Messe Orbis factor :
Commentaire musical
Le Sanctus XI bénéficie de la popularité de la messe Orbis Factor, et de fait, nous sommes en présence d’une très belle pièce, datée du XIe siècle et empruntée au 2e mode. C’est un Sanctus profond, riche en neumes et en expression, chaud et solennel.
Il ne quitte qu’une seule fois la quinte Ré-La, pour toucher le Sib sur le mot nómine. Il n’atteint le La grave qu’une seule fois, à l’intonation. Pour le reste, sa mélodie est contenue à l’intérieur de la quinte Ré-La, avec des appuis fréquents sur le Do qui joue ici, à plein, le rôle de sous-tonique. C’est donc une pièce à l’ambitus restreint, et pourtant, sa belle variété l’exempte de toute monotonie. Analysons cela plus en détail :
Les trois Sanctus, ce qui est assez rare, finalement, sont en progression mélodique et intensive. Le premier, qui utilise une formule assez fréquente en protus plagal, est grave, profond. On a vu qu’il va chercher l’unique La grave de la pièce. Il s’appuie sur le Do, et se fixe résolument sur le Ré sans s’élever aucunement. Il brille par sa fermeté. L’accent doit être bien lancé, bien appuyé, et les autres notes se déroulent à partir de la note initiale avec beaucoup de legato et de chaleur vocale.
Le second Sanctus, plus intense, s’élève d’un degré et fait entendre un double Mi chaleureux. Mais c’est toujours le Ré qui est la corde autour de laquelle s’enroule la mélodie.
Quant au troisième Sanctus, il s’envole enfin, tout en gardant ce même caractère de profondeur, de force, de majesté. La montée par degrés conjoints tout au long de la quinte Ré-Mi-Fa-Sol-La, est large et chaude, et le sommet est bien arrondi, avant une retombée appuyée, elle aussi, qui s’achève sur le Mi de la finale de Dóminus. Deus s’élève à partir du Ré sur la tierce Ré-Mi-Fa, et Sábaoth se resserre autour du Ré, avec un appui sur le Do.

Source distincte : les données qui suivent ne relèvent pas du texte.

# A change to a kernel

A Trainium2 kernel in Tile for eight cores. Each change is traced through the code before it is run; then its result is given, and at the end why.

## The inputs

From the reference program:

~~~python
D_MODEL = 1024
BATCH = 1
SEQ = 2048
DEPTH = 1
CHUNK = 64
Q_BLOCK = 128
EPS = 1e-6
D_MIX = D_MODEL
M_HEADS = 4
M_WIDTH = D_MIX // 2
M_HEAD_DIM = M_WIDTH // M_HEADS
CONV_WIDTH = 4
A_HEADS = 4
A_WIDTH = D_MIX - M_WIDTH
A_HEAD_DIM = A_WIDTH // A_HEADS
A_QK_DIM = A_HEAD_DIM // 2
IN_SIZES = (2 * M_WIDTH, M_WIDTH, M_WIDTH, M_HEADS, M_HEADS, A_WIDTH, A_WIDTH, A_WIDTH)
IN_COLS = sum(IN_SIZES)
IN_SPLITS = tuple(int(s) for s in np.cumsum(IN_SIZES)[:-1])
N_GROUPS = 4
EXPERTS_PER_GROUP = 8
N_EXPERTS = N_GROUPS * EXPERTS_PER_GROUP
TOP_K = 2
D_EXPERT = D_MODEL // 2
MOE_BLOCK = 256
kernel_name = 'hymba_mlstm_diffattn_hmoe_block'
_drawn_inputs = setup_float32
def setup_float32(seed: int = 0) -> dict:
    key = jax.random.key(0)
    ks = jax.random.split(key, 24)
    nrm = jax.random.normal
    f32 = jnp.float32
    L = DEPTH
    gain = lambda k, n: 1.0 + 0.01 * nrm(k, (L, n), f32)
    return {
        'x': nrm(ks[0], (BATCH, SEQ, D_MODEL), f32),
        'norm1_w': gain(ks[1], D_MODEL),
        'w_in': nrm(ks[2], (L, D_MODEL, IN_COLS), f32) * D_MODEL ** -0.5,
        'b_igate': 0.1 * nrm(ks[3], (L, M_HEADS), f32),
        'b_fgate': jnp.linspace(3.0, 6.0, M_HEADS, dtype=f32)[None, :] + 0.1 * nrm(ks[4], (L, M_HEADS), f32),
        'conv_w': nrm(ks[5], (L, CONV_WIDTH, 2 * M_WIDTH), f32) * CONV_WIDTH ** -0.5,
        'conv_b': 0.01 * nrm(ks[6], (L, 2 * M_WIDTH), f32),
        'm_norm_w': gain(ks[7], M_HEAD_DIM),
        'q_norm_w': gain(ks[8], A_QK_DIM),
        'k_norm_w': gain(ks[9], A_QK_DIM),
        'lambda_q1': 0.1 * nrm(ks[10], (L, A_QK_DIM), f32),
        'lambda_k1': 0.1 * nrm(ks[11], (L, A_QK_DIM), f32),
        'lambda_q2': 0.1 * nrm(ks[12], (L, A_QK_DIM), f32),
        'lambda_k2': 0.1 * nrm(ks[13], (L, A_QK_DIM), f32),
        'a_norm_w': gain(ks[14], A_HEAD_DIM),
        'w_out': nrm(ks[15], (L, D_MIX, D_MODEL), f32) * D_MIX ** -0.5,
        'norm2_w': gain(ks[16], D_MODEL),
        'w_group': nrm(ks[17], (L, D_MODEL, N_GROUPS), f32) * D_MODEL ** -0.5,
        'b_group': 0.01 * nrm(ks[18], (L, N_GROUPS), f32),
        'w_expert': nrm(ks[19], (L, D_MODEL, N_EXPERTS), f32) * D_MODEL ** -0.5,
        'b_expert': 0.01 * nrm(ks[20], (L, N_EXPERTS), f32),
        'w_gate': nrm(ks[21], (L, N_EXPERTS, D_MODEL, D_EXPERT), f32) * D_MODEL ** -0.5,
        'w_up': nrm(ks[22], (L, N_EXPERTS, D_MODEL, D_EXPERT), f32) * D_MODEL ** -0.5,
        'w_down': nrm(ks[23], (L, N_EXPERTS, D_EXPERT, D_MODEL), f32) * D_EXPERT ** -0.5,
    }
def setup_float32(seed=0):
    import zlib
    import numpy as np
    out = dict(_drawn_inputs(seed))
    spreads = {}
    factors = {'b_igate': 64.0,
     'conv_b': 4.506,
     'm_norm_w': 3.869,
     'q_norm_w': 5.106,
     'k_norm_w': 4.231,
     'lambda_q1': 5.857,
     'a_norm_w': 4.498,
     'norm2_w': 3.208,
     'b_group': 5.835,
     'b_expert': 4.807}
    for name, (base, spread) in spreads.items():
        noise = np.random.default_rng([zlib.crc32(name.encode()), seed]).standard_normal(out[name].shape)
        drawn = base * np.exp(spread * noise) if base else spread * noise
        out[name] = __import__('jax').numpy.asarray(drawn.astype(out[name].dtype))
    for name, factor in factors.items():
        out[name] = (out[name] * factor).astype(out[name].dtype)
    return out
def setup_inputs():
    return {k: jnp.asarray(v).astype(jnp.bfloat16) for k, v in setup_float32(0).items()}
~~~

La courbe générale de cette première phrase est donc parfaite, et l’ensemble est extrêmement ferme.
La seconde phrase commence de façon originale, avec un départ au sommet, sur le La de Pleni. Ce mot est donc très expressif jusque dans sa descente régulière et intense. Un intervalle de quarte, sur le verbe sunt, permet d’aller cueillir une nouvelle fois le La sur cæli, là aussi de façon bien expressive. Ce début de seconde phrase est plus allègre, plus joyeux.

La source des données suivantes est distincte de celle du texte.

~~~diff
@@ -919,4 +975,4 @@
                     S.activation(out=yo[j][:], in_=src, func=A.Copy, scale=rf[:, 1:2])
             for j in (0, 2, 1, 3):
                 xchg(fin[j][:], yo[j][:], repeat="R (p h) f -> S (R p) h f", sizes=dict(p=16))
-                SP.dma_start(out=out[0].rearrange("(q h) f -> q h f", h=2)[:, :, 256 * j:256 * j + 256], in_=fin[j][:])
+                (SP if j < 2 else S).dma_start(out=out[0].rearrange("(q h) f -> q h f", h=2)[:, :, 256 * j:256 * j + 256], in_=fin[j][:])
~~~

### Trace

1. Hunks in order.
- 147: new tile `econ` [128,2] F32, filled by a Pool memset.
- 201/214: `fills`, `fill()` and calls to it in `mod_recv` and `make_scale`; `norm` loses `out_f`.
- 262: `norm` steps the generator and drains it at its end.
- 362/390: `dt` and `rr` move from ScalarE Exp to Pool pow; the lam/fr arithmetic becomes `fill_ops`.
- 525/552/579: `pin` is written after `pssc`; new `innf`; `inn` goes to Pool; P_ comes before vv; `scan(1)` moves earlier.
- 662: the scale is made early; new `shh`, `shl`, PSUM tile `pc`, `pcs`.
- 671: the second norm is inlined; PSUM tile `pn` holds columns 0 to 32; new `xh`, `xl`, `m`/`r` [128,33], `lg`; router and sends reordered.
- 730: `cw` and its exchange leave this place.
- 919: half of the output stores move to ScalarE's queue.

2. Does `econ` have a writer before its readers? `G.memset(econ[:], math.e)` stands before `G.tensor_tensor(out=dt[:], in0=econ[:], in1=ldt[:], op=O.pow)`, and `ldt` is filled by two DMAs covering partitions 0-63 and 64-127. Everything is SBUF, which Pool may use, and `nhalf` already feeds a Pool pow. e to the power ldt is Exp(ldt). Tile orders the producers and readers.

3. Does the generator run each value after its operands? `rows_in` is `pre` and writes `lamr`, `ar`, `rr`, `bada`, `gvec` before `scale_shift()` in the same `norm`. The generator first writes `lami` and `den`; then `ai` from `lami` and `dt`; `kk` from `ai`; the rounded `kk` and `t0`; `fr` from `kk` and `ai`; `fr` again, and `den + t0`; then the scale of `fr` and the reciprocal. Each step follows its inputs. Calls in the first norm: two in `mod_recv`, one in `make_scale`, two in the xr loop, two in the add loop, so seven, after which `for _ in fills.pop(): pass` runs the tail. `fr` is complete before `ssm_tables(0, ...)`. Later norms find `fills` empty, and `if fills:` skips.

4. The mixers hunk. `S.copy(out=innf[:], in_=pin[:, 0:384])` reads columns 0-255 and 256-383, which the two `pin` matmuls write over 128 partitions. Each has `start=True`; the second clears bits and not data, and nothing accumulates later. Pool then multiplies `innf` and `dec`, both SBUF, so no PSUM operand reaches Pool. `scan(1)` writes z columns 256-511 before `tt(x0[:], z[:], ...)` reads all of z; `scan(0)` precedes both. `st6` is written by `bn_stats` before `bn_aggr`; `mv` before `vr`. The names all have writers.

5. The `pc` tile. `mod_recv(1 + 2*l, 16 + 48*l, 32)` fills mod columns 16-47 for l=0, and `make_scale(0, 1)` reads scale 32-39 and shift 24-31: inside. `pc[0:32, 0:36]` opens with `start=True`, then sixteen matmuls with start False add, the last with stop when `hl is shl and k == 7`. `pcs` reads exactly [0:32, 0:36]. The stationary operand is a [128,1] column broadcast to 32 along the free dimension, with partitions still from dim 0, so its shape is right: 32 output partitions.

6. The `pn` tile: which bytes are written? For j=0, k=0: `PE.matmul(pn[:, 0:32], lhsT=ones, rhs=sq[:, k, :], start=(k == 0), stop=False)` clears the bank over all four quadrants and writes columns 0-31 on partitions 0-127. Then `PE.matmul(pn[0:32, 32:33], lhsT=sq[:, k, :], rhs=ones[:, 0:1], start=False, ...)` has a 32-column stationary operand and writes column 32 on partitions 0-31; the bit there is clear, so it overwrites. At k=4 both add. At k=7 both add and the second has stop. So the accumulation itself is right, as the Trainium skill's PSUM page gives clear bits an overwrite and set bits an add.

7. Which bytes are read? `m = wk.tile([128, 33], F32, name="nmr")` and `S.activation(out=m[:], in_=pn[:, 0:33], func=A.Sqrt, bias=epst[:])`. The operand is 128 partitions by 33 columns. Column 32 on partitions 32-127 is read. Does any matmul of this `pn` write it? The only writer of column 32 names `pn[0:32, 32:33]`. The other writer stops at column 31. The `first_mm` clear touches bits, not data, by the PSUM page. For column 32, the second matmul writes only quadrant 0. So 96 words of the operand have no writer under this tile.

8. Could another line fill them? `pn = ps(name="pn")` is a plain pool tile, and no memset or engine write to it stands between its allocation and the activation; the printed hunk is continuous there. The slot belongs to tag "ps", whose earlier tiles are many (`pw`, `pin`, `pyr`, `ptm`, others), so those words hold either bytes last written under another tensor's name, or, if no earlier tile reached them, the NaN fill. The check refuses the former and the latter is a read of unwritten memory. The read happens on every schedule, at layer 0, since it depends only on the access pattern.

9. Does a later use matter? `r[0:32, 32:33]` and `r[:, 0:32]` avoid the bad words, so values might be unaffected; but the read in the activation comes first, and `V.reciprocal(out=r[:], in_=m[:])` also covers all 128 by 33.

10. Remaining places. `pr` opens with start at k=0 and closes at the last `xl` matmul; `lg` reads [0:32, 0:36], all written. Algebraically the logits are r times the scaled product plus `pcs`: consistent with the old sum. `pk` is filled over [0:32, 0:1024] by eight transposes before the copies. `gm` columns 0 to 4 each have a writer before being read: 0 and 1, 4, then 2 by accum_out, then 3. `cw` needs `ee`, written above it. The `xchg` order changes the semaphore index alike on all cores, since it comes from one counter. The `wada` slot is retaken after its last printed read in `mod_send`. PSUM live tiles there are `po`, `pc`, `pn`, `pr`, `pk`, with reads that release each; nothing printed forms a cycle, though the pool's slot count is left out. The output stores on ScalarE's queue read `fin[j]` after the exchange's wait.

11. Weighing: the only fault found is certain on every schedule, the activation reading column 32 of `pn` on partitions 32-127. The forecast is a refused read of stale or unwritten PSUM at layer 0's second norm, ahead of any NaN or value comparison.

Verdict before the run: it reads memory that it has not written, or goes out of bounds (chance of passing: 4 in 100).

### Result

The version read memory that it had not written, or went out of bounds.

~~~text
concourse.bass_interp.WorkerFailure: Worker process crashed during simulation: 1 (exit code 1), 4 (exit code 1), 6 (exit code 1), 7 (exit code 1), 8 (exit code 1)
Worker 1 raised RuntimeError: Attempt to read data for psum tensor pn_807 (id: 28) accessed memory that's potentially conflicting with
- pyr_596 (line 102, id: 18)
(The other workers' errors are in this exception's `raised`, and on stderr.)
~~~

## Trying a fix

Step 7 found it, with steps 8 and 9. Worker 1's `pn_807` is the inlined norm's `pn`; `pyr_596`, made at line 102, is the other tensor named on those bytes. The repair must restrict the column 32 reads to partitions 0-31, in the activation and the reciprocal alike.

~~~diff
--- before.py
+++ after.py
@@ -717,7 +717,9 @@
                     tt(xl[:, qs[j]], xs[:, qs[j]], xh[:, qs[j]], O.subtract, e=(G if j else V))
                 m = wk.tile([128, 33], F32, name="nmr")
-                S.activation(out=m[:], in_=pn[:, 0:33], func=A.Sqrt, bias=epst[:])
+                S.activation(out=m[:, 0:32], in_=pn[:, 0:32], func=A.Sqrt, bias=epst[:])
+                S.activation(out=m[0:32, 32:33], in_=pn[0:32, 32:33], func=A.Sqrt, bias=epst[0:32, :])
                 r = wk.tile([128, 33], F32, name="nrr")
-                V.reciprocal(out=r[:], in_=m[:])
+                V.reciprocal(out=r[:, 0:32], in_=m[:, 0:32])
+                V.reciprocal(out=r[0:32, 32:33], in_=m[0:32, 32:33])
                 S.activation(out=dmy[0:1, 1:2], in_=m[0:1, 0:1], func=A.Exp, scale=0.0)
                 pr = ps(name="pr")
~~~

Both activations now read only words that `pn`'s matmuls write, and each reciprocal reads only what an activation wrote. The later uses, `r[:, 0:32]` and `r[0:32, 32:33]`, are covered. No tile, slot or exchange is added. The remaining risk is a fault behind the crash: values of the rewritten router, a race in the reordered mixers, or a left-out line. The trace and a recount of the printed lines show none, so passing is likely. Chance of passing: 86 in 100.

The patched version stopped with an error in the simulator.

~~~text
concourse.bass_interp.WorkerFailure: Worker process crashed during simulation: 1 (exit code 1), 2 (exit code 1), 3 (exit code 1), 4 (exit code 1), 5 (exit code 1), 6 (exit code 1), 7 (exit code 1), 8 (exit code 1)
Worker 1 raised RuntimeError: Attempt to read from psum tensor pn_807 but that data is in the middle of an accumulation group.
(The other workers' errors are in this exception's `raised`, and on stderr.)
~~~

Puis, avec le retour du Do et du Ré sur terra, on retrouve la gravité ferme du début. Une remontée intense se produit sur le mot glória, bien venue elle aussi. La mélodie de glória tua, intermédiaire entre celle de cæli et celle de terra, est très unifiée, elle procède entièrement par degrés conjoints, ce qui exprime bien que la gloire de Dieu unit le ciel et la terre. Et la double cadence de terra campe bien cette deuxième phrase.
Le hosánna peut alors jaillir, et de façon très belle, grâce à la quinte Ré-La qui l’inaugure. L’accent de hosánna est ferme avec son appui sur le Sol, et la descente qui affecte la syllabe finale est de toute beauté. Elle nous ramène au Ré initial en touchant tous les degrés de la quinte qui avaient été omis par le premier intervalle. In excélsis est plus sobre, très ferme là encore avec le double Fa, et sa mélodie qui s’enroule autour du Ré.

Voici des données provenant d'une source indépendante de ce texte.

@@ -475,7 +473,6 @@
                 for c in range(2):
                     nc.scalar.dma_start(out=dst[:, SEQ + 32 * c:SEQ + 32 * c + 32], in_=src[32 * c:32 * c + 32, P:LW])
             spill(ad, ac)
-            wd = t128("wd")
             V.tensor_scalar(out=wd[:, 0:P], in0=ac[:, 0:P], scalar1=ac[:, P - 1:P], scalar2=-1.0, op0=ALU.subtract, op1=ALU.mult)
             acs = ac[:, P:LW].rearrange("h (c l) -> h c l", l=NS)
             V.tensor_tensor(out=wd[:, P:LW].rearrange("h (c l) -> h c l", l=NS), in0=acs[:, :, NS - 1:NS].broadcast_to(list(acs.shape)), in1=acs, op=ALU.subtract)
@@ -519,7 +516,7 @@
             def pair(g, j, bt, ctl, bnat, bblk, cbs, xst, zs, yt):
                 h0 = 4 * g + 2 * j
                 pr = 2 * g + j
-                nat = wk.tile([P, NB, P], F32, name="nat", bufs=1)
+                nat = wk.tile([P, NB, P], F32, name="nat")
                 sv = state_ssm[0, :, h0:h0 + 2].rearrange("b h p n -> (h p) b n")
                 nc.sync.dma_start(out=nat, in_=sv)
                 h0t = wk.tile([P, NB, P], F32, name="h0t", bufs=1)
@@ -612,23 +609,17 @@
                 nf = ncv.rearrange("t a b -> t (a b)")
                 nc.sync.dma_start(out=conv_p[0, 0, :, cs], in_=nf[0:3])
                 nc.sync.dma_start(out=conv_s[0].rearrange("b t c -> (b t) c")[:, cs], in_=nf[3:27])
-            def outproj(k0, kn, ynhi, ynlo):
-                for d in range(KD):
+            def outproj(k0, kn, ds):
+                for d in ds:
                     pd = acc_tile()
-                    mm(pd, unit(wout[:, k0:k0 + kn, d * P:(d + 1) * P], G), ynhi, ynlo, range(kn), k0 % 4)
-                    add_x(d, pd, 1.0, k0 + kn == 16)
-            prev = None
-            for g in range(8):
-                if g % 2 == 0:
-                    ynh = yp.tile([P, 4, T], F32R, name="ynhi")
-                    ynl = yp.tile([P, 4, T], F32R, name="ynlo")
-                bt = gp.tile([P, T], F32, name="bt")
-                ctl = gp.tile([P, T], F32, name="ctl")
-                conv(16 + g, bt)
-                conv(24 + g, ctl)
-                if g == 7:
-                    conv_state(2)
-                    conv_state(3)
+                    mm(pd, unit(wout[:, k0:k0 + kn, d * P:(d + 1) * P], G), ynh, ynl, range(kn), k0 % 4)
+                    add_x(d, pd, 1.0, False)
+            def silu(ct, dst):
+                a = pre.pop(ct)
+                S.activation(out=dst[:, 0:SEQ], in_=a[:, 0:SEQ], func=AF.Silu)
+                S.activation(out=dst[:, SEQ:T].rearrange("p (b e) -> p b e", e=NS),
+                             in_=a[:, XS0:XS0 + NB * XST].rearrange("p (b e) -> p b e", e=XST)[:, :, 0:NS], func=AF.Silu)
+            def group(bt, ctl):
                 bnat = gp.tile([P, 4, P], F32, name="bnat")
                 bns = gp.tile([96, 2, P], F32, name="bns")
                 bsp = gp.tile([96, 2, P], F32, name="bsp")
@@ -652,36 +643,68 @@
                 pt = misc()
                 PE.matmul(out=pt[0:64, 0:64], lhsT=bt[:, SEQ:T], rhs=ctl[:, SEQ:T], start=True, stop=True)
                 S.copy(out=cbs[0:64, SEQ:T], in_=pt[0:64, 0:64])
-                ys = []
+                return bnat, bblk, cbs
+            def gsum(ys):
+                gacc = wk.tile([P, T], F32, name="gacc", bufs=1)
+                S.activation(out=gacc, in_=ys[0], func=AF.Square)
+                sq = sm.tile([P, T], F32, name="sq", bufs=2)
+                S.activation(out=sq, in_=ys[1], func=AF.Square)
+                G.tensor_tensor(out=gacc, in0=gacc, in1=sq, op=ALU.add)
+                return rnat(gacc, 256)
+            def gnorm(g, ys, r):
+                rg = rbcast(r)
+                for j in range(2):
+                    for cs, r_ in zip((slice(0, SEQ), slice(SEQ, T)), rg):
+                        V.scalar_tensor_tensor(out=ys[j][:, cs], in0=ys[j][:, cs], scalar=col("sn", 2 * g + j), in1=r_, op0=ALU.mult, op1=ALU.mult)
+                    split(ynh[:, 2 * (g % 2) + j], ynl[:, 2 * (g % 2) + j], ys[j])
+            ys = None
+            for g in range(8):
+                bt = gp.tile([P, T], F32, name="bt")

La phrase suivante commence piano, doucement, et monte progressivement, d’une façon très remarquable. Les degrés se succèdent, du Do au Sol, sur Benedíctus qui venit. Un crescendo net doit se faire sentir, qui doit nous conduire au beau jaillissement de in nómine Dómini qui constitue le sommet intensif de toute la pièce. Et en même temps, quelle paix dans cette belle formule si balancée, qui, à partir du sommet et après l’intervalle initial de quinte Ré-La, procède uniquement par degrés conjoints, jusqu’à la syllabe finale de Dómini.
C’est vraiment un très beau passage, intense et même de plus en plus intense, et pourtant souverainement paisible. L’intensité ne doit aucunement se relâcher, même sur la finale de Dómini. Là, le mouvement s’élargit, grâce à la présence de deux tierces, descendantes, Sol-Mi et Mi-Do, mais cela reste très appuyé jusqu’au bout. Il n’y a guère que le Ré ultime de la cadence qui doit être pris en douceur, grâce à l’épanouissement du Do qui le précède immédiatement.
Le dernier hosánna est en tout identique au premier, mais il est encore plus intense, et il conclut magnifiquement cette pièce remarquable par sa plénitude et sa noblesse, sa grande majesté.